A 15th District PTA Board position is an important commitment. Are you able to give the time necessary to fulfill this role and to attend all PTA board meetings and events?

Yes, I am able to attend meetings and events and to fulfill any PTA role.

Sharika Anderson
5th Vice President

Questions and responses are taken from the 15th District PTA Website, where you can also find information about the candidates on the slate, the election and how to become a delegate.

What PTA positions have you held in the past and what PTA/PTSA are currently a member of?

I was previously the VP of Membership on the board of Whitney Young’s PTA and the secretary of Coleridge-Taylor’s PTA.

What prompted you to seek this position?

I believe that just as our schools should represent our diverse population, so should our PTA’s. I want to ensure that our children and families have the best possible opportunities available.

What about the position excites you and why do you want to join the 15th District PTA Board?

What excites me about possibly joining the 15th District PTA Board is to be able to work with a multitude of schools and finding out what they need and how we can partner with them to achieve their goals.

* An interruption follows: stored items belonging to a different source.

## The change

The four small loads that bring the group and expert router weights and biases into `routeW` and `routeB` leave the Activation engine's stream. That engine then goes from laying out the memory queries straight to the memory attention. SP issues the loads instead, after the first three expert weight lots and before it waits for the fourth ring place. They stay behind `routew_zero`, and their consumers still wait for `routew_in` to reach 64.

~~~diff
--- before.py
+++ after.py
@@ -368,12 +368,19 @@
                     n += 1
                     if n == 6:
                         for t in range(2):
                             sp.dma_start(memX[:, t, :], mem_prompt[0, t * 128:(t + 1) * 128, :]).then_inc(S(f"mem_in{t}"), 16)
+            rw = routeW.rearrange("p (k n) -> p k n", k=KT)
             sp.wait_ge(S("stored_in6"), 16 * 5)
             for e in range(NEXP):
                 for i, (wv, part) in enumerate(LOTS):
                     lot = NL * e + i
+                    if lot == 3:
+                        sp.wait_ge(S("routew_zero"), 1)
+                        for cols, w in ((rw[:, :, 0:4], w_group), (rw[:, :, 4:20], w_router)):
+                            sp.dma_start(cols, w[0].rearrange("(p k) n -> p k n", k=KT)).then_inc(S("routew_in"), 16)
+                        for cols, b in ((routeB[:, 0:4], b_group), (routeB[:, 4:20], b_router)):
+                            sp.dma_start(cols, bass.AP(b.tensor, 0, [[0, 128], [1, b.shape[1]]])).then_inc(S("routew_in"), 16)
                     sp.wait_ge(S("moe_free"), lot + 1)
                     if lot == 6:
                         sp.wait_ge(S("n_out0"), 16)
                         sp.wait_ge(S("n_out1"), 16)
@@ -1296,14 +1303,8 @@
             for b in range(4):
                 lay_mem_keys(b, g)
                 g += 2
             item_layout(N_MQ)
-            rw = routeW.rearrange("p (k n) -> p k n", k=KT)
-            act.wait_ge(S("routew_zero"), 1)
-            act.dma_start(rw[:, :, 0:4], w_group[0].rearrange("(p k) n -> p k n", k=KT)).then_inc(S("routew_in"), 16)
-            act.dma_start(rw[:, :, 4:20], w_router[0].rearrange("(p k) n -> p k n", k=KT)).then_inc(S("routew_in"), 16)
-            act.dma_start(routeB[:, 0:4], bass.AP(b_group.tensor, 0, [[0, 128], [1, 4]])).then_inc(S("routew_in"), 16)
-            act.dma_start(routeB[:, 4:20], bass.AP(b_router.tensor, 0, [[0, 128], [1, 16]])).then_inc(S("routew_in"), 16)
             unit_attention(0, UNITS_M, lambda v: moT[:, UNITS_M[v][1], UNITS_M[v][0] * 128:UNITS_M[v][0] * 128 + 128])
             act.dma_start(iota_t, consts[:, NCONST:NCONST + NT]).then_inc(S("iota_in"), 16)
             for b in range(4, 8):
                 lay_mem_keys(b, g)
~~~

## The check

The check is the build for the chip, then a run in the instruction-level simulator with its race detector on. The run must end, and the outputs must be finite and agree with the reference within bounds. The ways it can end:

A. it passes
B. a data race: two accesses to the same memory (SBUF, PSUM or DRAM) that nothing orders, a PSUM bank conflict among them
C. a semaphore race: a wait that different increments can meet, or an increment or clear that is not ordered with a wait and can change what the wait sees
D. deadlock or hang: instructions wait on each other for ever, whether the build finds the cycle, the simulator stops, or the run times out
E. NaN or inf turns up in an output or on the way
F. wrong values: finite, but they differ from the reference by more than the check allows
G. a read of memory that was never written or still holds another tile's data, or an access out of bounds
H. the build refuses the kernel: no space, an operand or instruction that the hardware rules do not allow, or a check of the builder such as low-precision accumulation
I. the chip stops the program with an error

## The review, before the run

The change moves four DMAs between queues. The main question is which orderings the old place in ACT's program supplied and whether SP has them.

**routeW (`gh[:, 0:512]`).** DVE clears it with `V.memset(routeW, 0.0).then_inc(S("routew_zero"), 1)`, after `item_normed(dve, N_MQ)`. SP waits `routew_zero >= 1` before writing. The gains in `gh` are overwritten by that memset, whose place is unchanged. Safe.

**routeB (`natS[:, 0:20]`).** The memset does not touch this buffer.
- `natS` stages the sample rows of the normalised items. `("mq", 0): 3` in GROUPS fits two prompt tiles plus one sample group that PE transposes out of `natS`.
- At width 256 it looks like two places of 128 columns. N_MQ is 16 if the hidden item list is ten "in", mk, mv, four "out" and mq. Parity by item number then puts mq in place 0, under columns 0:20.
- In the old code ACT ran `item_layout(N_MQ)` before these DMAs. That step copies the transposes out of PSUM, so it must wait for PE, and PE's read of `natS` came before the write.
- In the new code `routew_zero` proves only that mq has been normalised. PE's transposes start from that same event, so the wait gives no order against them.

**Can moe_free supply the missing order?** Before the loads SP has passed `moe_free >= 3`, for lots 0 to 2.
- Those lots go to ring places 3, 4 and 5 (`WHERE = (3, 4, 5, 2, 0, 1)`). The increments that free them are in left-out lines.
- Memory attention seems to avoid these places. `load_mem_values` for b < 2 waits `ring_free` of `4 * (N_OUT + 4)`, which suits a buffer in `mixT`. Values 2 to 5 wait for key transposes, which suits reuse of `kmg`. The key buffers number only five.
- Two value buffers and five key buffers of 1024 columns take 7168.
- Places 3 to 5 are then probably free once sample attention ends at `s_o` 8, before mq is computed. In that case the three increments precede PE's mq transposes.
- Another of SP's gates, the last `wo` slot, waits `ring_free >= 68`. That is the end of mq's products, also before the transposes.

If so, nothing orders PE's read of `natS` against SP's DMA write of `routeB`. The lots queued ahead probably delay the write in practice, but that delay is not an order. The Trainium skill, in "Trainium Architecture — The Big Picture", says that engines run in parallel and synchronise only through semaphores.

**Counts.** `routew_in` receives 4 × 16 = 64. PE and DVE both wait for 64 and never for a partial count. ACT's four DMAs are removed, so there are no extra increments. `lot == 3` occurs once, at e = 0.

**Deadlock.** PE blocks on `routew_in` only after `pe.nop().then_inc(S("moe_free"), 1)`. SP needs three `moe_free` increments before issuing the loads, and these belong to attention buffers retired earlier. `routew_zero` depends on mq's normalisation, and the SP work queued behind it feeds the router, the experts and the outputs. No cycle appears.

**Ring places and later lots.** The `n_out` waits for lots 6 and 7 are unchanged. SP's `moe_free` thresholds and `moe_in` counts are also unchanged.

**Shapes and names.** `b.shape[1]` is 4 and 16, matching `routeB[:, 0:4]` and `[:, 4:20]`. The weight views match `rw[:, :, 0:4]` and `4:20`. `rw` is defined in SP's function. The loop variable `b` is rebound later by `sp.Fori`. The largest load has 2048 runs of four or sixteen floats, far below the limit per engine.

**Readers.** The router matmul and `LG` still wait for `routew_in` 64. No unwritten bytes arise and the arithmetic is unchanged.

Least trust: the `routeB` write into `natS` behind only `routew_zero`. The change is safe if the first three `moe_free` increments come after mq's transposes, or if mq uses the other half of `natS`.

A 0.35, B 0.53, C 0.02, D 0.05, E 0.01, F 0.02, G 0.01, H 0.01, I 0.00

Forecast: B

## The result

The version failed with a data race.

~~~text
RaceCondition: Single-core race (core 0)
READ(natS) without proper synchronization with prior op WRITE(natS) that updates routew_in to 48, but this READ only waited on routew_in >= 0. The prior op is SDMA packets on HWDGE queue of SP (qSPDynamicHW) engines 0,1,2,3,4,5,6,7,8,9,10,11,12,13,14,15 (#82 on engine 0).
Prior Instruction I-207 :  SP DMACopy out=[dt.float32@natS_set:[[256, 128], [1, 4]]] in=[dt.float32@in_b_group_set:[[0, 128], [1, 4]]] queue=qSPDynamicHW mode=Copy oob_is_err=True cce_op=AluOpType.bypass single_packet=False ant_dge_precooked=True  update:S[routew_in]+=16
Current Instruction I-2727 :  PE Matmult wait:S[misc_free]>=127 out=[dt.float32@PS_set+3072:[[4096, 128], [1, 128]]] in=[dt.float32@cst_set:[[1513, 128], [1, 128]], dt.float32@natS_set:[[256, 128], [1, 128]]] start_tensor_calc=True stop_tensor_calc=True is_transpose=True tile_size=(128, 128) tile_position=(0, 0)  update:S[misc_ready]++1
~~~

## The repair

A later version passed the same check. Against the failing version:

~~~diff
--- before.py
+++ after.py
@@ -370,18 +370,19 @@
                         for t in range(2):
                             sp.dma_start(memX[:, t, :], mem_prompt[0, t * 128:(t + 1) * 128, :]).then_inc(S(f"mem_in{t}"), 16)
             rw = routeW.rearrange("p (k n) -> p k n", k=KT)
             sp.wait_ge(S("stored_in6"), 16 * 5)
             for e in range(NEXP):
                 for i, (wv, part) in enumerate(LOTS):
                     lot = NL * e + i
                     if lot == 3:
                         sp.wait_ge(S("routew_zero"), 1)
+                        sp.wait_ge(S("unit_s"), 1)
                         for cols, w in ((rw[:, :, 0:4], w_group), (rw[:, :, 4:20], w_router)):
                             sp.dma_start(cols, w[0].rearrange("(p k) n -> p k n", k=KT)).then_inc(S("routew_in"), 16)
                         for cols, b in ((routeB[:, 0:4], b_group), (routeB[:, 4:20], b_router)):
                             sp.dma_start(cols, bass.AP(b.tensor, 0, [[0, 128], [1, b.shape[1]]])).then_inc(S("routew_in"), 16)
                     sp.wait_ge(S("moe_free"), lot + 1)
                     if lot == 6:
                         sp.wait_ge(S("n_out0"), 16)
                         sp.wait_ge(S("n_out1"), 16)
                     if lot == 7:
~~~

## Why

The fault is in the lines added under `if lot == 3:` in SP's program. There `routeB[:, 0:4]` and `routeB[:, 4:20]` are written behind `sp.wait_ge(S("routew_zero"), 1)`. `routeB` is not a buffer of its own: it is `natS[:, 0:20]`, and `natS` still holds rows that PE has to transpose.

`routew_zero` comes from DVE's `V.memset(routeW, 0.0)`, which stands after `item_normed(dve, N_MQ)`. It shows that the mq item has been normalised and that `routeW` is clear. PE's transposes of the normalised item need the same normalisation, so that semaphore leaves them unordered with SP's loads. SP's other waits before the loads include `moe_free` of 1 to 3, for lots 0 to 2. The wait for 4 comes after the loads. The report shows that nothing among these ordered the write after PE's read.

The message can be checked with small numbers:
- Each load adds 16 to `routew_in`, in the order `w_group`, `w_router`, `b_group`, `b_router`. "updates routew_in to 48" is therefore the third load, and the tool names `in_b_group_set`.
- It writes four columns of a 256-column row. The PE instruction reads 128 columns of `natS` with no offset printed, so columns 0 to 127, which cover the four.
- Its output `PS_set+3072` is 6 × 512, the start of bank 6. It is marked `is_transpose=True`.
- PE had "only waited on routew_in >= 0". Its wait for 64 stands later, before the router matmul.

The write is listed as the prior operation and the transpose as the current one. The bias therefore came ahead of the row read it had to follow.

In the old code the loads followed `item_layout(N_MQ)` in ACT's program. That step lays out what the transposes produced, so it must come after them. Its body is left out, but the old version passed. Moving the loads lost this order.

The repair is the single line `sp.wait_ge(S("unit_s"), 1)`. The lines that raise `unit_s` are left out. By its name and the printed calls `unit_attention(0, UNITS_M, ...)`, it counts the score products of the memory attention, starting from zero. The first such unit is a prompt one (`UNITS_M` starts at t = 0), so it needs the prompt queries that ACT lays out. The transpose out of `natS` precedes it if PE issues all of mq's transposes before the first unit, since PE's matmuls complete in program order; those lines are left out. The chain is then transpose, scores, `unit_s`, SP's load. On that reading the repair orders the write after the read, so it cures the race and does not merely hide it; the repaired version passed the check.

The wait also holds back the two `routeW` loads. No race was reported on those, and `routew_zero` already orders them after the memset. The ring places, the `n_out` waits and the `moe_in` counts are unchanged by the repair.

Will you be comfortable being an ambassador or advocate for our association and our mission which includes National PTA Resolutions and Position Statements? If so what makes you passionate about our association?

I am passionate about the PTA because I see it as a way to truly partner with your child’s school to ensure that the needs that the school does not meet, we could fill that gap. Joining a board requires working as part of a team.

How would you describe your ability to work on a team? The role you think you will play as part of this team?

I enjoy working with a group of people toward a common goal. I feel that the more brains you have looking at a problem the better the solution will be. I look forward to bouncing ideas off other people and learning from them. The role that I will play on this team is being an advocate for what best for our children and our schools.

A 15th District PTA Board position is an important commitment. Are you able to give the time necessary to fulfill this role and to attend all PTA board meetings and events?

I am fully committed to fulfilling this position and attending all PTA board meetings and events.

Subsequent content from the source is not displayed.